ACTION ITEM:
In the entries below, find each line with the word "lines" and return it.

Records drawn from a dataset:
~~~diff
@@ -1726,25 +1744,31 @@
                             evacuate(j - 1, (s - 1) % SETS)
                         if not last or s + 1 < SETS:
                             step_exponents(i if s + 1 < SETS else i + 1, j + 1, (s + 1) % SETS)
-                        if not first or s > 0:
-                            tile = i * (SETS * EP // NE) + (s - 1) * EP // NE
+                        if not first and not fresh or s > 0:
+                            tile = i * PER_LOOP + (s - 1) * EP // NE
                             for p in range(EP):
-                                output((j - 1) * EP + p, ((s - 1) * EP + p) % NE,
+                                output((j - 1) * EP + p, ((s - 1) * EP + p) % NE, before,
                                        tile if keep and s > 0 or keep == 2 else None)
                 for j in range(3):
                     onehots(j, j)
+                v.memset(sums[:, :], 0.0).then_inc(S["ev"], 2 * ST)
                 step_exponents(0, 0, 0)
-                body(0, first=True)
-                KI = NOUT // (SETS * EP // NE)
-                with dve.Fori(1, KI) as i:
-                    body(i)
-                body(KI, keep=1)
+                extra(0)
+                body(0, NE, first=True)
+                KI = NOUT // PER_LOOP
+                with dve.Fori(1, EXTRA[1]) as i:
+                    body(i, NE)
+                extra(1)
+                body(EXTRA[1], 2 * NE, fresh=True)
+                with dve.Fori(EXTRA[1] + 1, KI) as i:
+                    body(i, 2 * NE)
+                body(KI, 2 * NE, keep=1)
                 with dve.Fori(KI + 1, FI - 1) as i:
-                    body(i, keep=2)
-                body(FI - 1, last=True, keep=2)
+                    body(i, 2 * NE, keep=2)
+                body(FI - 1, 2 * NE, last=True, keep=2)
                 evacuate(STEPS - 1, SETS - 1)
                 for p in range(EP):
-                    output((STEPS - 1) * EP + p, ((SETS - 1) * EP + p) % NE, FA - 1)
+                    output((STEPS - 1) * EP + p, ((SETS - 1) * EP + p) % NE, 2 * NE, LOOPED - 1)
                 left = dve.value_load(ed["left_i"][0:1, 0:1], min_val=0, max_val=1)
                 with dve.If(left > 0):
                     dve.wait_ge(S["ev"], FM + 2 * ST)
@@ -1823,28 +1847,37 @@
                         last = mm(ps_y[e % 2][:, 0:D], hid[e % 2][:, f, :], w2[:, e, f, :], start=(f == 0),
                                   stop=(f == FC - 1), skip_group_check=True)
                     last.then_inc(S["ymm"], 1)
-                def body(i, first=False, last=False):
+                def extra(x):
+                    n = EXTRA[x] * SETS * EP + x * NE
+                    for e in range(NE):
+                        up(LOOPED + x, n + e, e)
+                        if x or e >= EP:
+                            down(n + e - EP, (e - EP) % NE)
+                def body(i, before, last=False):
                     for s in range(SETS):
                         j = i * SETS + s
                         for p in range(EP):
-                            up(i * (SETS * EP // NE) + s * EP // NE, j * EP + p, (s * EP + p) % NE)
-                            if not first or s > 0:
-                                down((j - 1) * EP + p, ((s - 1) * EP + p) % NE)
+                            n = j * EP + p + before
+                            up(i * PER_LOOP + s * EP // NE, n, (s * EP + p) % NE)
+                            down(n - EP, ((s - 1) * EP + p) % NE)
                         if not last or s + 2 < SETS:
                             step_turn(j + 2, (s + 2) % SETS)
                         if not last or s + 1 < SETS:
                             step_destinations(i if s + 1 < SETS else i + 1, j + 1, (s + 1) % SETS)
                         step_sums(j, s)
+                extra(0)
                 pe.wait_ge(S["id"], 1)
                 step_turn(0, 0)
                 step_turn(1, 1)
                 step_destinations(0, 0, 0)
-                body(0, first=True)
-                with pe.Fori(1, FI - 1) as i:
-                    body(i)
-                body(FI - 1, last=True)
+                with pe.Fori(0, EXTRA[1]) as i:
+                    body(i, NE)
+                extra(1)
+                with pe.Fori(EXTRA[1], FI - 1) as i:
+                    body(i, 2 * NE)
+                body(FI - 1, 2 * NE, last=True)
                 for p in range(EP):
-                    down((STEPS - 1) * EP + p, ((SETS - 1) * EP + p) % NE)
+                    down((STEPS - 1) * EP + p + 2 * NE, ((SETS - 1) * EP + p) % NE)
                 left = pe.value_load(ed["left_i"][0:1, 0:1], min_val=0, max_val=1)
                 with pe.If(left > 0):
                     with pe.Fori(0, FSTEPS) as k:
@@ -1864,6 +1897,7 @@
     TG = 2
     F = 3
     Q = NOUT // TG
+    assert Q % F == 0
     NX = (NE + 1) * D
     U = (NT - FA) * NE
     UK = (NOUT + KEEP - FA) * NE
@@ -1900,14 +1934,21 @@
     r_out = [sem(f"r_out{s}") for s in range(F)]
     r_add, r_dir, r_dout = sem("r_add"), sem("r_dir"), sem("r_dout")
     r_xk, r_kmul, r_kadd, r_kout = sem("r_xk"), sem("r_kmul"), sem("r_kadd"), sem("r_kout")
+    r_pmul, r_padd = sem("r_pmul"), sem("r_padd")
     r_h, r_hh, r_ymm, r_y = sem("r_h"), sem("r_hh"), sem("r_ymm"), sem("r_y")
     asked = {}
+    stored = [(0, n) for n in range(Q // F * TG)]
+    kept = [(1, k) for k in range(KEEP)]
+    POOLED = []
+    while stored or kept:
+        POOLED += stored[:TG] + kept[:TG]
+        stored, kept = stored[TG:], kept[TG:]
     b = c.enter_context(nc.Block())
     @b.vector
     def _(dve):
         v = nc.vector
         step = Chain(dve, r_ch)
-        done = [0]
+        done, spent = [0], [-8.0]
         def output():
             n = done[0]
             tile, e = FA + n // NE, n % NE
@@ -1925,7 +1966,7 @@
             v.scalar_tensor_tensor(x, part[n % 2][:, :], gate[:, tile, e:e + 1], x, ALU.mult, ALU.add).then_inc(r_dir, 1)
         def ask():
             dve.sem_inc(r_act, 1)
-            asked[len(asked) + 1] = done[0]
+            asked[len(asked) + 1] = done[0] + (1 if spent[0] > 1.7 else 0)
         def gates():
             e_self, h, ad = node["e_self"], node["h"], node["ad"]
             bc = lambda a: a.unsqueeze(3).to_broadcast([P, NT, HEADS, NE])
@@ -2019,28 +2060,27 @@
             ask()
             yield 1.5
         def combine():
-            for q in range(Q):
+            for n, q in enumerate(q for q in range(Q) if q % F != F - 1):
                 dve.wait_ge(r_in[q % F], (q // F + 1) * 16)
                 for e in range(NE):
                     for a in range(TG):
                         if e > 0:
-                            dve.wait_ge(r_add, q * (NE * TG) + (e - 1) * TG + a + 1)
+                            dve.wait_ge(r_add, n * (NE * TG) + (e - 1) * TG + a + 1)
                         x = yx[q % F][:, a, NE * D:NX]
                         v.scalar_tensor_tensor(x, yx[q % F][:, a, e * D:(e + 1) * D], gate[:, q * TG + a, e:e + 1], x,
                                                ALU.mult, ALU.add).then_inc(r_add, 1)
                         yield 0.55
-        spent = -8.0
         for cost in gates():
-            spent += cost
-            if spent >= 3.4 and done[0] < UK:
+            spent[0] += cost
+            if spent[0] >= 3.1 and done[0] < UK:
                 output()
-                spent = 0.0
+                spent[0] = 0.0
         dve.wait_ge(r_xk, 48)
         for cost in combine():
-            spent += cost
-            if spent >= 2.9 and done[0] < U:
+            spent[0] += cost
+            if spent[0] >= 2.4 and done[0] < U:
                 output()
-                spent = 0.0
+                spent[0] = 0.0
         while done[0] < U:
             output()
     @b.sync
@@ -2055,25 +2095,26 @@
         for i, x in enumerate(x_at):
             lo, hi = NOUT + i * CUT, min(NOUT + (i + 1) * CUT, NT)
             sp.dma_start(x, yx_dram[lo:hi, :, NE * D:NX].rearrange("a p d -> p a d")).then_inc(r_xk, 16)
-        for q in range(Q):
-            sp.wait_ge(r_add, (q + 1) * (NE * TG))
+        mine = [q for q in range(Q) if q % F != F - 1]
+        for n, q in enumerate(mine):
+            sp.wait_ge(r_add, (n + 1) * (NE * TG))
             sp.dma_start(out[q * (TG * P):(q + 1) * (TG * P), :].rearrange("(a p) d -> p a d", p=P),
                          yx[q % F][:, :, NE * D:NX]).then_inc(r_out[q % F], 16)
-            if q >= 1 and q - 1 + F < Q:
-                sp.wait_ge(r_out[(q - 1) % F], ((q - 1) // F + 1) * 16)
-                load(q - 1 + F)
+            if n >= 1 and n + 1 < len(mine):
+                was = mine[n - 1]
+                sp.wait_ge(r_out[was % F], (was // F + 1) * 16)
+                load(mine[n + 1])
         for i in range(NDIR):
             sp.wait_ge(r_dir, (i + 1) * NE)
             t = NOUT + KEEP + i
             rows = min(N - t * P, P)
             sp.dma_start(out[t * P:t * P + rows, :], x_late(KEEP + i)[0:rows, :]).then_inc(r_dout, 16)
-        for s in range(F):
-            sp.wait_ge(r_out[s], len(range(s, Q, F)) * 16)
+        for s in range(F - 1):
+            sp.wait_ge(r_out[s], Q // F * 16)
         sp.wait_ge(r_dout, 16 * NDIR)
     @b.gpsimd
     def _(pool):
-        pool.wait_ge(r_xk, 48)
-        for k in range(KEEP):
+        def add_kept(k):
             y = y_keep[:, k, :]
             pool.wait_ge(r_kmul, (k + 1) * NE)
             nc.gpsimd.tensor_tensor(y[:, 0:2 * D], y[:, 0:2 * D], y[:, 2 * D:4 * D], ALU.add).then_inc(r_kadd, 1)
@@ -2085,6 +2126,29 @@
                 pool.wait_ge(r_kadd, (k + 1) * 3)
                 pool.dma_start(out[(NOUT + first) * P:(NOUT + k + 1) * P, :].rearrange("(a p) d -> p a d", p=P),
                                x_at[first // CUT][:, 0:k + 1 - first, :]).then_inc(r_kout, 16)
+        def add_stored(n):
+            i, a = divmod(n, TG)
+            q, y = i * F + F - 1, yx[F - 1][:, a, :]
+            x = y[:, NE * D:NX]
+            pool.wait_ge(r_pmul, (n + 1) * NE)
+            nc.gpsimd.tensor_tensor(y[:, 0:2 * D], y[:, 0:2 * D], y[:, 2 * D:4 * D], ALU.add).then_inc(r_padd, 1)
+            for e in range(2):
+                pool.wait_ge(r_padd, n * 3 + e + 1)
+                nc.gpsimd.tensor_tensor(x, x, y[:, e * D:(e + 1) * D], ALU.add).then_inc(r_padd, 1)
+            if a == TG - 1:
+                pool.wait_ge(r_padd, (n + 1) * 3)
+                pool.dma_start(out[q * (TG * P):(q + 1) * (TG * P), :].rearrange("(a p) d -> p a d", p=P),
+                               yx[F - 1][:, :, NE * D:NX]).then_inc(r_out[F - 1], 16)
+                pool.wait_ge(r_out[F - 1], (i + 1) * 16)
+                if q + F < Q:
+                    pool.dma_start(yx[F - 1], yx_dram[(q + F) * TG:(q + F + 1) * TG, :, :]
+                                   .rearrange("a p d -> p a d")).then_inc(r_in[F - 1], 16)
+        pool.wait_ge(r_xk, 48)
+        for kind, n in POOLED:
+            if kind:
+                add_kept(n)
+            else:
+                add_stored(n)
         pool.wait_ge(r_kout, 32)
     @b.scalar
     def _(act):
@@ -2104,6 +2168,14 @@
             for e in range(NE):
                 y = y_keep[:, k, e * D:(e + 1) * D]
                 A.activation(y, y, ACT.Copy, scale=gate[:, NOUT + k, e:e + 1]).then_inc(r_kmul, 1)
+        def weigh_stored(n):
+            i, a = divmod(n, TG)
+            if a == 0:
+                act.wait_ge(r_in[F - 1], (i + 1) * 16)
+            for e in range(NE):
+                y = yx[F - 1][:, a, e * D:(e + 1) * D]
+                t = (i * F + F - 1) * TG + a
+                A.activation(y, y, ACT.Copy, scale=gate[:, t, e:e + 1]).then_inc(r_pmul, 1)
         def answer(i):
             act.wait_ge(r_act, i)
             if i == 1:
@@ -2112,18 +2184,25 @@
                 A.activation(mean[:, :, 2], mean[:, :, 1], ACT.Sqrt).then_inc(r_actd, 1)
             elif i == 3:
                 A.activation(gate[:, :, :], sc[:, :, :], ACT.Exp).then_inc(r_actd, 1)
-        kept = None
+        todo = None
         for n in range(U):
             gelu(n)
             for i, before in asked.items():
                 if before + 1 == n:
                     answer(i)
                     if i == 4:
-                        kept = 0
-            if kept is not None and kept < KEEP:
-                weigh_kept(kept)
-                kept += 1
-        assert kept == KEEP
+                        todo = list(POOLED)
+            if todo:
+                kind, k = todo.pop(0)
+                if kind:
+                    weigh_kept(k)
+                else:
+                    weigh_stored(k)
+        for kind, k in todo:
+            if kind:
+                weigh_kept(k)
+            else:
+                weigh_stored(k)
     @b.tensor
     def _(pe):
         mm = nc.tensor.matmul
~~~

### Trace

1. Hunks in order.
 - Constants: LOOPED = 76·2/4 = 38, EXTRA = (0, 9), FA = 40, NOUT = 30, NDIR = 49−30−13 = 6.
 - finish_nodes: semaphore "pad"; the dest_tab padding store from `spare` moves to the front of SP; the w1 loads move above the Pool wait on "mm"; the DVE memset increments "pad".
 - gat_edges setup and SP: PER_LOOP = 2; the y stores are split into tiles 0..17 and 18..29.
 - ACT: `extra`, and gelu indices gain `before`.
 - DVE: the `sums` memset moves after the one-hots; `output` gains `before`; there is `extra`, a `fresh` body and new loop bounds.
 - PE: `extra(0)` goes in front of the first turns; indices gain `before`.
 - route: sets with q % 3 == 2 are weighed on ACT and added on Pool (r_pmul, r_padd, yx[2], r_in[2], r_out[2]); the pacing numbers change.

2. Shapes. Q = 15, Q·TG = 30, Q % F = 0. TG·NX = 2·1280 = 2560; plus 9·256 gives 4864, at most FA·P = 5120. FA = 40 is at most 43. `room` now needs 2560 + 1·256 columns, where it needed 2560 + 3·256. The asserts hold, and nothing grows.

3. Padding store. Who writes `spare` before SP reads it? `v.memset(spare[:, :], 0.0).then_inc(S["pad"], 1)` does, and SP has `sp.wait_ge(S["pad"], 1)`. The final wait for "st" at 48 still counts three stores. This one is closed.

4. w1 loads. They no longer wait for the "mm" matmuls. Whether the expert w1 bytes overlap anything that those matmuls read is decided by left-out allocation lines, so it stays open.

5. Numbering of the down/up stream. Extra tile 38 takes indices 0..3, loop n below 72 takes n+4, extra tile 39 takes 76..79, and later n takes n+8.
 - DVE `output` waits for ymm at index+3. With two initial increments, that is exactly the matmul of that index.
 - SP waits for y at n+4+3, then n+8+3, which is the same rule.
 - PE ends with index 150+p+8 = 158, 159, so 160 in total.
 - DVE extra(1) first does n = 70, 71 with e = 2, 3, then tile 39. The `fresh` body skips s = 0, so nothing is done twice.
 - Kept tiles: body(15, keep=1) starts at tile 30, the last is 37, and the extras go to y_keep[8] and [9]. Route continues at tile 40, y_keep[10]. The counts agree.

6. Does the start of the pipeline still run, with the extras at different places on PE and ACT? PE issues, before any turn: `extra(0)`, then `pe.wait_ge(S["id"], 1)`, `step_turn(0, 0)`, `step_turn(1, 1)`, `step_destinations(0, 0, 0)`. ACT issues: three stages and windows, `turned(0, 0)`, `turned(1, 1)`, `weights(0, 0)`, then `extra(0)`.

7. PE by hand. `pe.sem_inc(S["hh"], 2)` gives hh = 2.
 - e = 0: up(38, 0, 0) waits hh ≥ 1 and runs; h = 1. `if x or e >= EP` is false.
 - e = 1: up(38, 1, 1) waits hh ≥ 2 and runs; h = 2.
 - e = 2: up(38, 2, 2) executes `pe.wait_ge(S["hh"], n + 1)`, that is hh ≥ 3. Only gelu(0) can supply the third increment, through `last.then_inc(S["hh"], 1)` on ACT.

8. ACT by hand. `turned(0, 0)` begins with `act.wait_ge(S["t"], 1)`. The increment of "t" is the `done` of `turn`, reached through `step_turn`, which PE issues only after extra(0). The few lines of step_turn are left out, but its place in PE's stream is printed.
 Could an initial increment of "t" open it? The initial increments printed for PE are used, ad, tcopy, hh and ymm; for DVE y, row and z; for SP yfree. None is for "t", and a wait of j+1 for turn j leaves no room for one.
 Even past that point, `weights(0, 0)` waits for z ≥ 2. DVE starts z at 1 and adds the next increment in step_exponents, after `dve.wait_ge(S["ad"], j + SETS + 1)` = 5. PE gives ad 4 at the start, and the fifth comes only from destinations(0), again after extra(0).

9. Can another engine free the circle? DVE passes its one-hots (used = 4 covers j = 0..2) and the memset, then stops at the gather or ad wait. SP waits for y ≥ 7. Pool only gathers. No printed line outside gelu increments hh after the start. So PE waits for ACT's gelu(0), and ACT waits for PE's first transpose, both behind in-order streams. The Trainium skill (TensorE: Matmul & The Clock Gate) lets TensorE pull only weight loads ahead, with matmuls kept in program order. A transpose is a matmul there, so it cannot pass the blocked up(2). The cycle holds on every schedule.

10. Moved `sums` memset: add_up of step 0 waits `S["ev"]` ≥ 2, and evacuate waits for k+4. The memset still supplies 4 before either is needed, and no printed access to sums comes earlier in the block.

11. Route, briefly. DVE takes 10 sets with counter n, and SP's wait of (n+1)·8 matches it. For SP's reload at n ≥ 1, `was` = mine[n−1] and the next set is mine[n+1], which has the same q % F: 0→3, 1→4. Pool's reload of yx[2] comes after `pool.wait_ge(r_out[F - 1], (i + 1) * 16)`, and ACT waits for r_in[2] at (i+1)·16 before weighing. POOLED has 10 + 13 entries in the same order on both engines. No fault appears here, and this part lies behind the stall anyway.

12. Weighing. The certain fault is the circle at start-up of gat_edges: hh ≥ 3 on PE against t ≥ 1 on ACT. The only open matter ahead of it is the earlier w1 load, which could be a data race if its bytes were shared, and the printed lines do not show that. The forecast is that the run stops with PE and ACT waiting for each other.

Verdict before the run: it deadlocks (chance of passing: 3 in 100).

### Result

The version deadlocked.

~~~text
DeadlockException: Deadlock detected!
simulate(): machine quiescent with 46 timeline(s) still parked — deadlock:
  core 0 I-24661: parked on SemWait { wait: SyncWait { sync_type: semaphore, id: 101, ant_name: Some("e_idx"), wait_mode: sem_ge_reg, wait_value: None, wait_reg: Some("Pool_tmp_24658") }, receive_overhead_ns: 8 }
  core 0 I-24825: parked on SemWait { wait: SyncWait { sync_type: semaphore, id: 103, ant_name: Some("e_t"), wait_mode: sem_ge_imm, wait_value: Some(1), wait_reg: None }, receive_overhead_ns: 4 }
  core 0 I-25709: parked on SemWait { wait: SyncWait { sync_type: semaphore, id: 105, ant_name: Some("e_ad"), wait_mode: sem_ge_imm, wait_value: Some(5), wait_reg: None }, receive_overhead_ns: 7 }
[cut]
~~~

EXERCISE ANSWER:
4. w1 loads. They no longer wait for the "mm" matmuls. Whether the expert w1 bytes overlap anything that those matmuls read is decided by left-out allocation lines, so it stays open.
8. ACT by hand. `turned(0, 0)` begins with `act.wait_ge(S["t"], 1)`. The increment of "t" is the `done` of `turn`, reached through `step_turn`, which PE issues only after extra(0). The few lines of step_turn are left out, but its place in PE's stream is printed.
12. Weighing. The certain fault is the circle at start-up of gat_edges: hh ≥ 3 on PE against t ≥ 1 on ACT. The only open matter ahead of it is the earlier w1 load, which could be a data race if its bytes were shared, and the printed lines do not show that. The forecast is that the run stops with PE and ACT waiting for each other.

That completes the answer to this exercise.